Directions - Beginning with the line where "12. Does another" occurs, set down each line of the records through the final one, exactly and without additions.

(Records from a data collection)
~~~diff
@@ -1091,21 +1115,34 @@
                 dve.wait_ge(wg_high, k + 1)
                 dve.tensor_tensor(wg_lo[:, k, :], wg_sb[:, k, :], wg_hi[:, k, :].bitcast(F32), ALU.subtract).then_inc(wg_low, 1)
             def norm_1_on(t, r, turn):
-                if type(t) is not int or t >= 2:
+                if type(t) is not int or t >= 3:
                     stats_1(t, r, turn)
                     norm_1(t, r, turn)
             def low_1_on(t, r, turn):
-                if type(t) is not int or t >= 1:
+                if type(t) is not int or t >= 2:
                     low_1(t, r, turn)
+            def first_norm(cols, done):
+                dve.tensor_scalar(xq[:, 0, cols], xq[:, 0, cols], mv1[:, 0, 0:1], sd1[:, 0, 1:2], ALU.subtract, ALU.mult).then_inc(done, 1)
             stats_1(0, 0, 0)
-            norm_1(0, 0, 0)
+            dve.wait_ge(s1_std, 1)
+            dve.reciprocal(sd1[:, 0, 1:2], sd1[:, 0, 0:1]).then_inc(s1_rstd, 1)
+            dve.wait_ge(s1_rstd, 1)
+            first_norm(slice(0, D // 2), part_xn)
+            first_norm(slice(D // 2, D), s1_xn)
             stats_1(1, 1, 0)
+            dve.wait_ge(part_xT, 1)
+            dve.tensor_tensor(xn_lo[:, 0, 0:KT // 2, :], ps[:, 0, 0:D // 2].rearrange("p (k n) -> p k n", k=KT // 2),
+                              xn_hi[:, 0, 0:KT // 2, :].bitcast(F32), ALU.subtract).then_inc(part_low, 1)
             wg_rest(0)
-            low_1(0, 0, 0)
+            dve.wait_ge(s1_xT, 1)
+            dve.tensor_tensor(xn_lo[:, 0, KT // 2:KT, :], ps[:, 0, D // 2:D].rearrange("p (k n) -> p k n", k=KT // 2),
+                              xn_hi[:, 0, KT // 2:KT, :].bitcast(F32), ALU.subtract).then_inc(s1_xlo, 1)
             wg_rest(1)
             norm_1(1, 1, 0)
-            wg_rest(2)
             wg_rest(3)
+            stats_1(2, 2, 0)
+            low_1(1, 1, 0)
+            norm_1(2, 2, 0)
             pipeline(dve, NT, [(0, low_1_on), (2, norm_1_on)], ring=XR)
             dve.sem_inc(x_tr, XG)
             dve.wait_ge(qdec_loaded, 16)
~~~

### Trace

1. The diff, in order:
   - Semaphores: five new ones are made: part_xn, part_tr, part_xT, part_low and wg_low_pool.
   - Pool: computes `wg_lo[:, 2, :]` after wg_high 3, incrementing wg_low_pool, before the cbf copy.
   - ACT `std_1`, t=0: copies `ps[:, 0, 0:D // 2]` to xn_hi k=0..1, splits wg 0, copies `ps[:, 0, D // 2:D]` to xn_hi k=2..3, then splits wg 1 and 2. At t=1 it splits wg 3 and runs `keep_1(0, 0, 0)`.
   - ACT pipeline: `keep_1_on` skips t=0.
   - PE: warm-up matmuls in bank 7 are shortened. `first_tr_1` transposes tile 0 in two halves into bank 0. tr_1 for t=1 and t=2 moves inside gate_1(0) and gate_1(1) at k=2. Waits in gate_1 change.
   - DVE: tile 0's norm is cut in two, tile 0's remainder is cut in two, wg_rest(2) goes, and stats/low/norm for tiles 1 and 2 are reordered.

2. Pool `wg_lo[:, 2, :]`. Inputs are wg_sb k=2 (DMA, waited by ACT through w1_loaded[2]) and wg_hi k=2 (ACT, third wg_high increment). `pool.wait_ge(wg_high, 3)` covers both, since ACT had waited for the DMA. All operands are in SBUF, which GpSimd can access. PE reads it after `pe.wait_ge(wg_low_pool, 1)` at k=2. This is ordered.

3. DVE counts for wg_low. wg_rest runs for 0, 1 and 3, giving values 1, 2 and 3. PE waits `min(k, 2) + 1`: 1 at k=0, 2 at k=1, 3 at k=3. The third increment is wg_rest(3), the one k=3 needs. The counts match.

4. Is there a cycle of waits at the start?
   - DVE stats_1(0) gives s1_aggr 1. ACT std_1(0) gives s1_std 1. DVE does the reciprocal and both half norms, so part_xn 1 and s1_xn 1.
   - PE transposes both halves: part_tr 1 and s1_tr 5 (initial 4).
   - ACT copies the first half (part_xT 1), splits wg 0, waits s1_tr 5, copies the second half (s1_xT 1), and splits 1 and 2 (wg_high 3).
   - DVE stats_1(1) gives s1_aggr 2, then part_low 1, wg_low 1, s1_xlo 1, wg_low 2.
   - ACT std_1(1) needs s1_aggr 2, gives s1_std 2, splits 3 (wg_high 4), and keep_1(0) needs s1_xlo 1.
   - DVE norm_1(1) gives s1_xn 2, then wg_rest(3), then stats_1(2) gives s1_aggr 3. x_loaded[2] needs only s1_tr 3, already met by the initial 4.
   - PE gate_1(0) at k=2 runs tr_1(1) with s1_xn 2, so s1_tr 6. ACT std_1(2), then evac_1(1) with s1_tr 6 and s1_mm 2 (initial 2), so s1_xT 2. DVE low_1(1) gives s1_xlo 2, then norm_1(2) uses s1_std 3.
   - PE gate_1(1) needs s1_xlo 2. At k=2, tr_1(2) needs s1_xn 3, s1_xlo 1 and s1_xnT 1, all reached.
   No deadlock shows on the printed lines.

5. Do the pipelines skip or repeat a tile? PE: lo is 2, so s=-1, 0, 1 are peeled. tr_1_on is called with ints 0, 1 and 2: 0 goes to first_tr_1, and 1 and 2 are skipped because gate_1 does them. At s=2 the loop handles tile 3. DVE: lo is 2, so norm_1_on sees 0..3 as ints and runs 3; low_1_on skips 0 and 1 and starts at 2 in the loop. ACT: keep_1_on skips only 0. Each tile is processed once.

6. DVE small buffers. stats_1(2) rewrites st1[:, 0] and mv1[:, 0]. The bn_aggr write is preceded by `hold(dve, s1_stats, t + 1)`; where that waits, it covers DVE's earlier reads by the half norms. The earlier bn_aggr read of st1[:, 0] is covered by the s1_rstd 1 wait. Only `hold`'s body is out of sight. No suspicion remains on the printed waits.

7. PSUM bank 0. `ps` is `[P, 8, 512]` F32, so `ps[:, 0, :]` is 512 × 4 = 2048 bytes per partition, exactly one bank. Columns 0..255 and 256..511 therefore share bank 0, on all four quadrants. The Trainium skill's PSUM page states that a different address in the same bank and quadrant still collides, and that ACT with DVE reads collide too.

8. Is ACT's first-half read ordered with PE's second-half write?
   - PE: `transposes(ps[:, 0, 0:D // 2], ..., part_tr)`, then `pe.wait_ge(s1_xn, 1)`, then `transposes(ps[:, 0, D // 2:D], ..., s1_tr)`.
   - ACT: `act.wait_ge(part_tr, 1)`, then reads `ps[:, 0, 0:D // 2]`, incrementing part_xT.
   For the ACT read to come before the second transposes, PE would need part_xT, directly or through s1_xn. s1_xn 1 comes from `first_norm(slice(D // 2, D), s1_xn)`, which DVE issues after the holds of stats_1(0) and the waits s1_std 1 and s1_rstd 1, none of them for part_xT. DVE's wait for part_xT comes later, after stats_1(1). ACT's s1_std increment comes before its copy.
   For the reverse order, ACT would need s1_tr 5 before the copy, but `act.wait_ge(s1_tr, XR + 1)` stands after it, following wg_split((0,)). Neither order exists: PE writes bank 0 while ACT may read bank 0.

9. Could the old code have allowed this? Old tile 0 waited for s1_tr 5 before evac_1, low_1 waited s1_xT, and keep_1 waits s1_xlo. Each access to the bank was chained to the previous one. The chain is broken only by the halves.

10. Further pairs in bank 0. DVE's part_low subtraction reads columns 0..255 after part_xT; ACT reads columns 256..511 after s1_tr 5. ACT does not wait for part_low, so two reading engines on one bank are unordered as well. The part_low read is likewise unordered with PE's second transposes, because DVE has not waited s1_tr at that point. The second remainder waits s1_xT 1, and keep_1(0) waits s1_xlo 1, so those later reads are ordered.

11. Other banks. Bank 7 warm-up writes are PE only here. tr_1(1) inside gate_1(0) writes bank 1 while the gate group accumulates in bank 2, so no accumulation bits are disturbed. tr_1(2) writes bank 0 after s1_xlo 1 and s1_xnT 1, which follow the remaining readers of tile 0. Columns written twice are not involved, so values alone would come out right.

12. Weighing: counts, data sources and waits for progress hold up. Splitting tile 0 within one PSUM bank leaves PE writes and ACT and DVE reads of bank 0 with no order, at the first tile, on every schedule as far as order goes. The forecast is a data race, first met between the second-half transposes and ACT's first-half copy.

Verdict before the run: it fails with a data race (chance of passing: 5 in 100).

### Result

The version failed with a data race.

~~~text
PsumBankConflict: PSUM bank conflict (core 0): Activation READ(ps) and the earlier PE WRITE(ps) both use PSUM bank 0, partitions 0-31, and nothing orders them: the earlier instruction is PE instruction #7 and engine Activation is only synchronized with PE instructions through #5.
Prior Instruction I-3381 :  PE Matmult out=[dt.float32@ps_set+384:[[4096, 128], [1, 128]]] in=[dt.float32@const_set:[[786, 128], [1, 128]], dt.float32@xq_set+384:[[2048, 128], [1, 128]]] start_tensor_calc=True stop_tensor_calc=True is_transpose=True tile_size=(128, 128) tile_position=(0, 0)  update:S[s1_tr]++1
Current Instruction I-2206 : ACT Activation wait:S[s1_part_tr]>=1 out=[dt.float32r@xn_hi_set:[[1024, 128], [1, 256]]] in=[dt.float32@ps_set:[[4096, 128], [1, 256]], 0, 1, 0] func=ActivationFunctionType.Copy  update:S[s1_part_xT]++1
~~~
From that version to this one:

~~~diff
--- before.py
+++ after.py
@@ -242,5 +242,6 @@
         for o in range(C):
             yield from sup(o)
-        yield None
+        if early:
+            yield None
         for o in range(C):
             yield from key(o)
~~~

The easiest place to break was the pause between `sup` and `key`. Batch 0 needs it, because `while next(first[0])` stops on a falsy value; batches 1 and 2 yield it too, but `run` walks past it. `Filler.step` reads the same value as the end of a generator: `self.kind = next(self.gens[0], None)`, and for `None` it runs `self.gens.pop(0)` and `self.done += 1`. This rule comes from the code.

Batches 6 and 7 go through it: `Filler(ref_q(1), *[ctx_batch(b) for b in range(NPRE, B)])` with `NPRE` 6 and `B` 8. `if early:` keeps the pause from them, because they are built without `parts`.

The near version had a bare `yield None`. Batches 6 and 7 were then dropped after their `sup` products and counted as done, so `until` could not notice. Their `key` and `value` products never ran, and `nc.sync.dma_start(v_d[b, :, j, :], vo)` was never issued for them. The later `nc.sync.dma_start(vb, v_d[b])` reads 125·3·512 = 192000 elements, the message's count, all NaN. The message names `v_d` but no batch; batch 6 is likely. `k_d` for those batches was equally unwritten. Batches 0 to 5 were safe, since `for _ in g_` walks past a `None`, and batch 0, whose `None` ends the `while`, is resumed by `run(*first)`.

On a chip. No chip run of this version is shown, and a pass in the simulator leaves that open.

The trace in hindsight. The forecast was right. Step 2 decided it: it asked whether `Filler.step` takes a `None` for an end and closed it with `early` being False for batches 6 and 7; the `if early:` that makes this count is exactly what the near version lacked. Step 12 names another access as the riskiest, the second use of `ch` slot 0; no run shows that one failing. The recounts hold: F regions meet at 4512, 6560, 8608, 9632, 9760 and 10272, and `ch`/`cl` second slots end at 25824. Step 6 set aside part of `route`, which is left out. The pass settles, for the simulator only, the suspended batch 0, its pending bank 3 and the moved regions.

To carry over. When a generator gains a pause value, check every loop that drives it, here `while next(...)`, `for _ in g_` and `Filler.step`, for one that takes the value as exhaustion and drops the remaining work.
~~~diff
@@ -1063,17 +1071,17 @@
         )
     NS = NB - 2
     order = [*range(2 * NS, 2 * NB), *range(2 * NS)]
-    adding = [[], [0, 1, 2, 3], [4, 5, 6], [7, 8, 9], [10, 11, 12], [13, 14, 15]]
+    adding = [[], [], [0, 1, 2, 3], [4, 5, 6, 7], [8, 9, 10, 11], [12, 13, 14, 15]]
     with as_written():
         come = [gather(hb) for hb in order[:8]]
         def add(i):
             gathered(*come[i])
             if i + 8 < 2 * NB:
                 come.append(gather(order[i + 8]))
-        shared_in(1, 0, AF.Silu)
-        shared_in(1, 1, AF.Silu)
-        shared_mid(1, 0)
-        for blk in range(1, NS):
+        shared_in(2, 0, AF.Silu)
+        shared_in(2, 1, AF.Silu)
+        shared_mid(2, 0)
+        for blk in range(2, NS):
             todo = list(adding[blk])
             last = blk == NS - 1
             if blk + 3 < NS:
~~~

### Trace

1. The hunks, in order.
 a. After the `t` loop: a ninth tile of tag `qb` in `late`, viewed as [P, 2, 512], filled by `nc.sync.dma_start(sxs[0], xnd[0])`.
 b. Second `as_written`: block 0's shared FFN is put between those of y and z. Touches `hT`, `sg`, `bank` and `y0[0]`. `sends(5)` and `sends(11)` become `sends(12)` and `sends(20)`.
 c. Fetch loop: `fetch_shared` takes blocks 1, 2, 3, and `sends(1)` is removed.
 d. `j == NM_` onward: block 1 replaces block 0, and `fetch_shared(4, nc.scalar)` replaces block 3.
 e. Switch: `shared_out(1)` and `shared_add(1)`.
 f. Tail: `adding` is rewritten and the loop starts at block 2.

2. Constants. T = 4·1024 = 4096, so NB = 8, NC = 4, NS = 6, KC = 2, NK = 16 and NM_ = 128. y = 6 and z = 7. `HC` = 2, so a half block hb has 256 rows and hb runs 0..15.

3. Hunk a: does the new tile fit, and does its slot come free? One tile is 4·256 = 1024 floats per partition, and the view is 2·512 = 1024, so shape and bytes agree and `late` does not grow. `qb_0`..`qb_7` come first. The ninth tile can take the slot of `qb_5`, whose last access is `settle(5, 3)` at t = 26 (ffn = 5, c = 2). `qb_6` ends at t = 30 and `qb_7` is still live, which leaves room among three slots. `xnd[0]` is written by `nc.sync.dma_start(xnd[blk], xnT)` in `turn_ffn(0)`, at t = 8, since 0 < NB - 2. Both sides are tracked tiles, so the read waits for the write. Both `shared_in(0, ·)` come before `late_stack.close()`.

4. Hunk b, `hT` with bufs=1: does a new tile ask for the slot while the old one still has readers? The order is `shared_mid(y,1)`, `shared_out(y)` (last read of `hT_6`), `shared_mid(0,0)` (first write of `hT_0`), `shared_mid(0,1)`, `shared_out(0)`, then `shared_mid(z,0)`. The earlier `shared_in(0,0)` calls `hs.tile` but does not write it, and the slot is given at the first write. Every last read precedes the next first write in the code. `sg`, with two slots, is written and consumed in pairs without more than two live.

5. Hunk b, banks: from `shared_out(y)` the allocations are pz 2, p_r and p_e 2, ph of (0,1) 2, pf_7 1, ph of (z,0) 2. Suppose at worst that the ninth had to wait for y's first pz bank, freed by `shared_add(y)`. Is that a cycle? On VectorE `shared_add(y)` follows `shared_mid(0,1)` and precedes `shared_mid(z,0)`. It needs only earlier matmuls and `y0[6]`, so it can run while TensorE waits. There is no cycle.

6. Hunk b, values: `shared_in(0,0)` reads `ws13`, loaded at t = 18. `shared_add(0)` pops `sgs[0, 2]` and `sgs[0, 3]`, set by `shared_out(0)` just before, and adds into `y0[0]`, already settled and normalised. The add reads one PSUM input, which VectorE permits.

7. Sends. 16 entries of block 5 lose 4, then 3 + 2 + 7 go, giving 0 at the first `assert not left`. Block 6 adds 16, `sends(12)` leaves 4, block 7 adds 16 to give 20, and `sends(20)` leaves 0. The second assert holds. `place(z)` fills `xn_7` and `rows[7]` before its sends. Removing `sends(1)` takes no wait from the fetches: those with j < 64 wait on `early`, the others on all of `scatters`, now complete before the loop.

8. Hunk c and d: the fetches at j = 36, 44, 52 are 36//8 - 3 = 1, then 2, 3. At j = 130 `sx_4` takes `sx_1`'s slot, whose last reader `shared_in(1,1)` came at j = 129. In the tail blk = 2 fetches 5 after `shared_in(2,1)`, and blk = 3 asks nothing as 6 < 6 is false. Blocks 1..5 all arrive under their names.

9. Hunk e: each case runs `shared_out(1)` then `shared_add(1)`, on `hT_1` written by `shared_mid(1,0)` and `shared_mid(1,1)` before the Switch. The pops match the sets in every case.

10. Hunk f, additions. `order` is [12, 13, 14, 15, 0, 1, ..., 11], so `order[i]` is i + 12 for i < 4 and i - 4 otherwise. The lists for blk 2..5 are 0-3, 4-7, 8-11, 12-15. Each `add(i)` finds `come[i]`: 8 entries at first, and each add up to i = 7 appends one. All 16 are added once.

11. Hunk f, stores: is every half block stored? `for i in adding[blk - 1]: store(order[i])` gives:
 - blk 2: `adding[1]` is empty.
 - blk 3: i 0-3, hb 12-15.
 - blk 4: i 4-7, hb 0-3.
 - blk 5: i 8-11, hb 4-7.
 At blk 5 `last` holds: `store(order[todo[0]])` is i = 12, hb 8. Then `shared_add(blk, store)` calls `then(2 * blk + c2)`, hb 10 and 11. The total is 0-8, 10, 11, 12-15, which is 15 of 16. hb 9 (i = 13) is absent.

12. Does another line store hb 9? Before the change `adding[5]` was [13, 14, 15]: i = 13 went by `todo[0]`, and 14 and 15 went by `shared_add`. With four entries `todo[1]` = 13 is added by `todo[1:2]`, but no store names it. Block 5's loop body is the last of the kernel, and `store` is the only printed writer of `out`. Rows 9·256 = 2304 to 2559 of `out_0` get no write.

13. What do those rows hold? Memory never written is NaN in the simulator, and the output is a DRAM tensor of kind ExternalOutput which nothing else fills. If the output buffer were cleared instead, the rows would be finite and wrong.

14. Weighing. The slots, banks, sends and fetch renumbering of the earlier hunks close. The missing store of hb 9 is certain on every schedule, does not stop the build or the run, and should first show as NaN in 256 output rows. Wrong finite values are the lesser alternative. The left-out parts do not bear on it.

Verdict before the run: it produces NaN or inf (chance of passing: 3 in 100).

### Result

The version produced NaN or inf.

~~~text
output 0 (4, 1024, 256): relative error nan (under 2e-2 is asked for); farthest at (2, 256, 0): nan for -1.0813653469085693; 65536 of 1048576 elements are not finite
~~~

Response area -
12. Does another line store hb 9? Before the change `adding[5]` was [13, 14, 15]: i = 13 went by `todo[0]`, and 14 and 15 went by `shared_add`. With four entries `todo[1]` = 13 is added by `todo[1:2]`, but no store names it. Block 5's loop body is the last of the kernel, and `store` is the only printed writer of `out`. Rows 9·256 = 2304 to 2559 of `out_0` get no write.

13. What do those rows hold? Memory never written is NaN in the simulator, and the output is a DRAM tensor of kind ExternalOutput which nothing else fills. If the output buffer were cleared instead, the rows would be finite and wrong.

14. Weighing. The slots, banks, sends and fetch renumbering of the earlier hunks close. The missing store of hb 9 is certain on every schedule, does not stop the build or the run, and should first show as NaN in 256 output rows. Wrong finite values are the lesser alternative. The left-out parts do not bear on it.

Verdict before the run: it produces NaN or inf (chance of passing: 3 in 100).

### Result

The version produced NaN or inf.

~~~text
output 0 (4, 1024, 256): relative error nan (under 2e-2 is asked for); farthest at (2, 256, 0): nan for -1.0813653469085693; 65536 of 1048576 elements are not finite
~~~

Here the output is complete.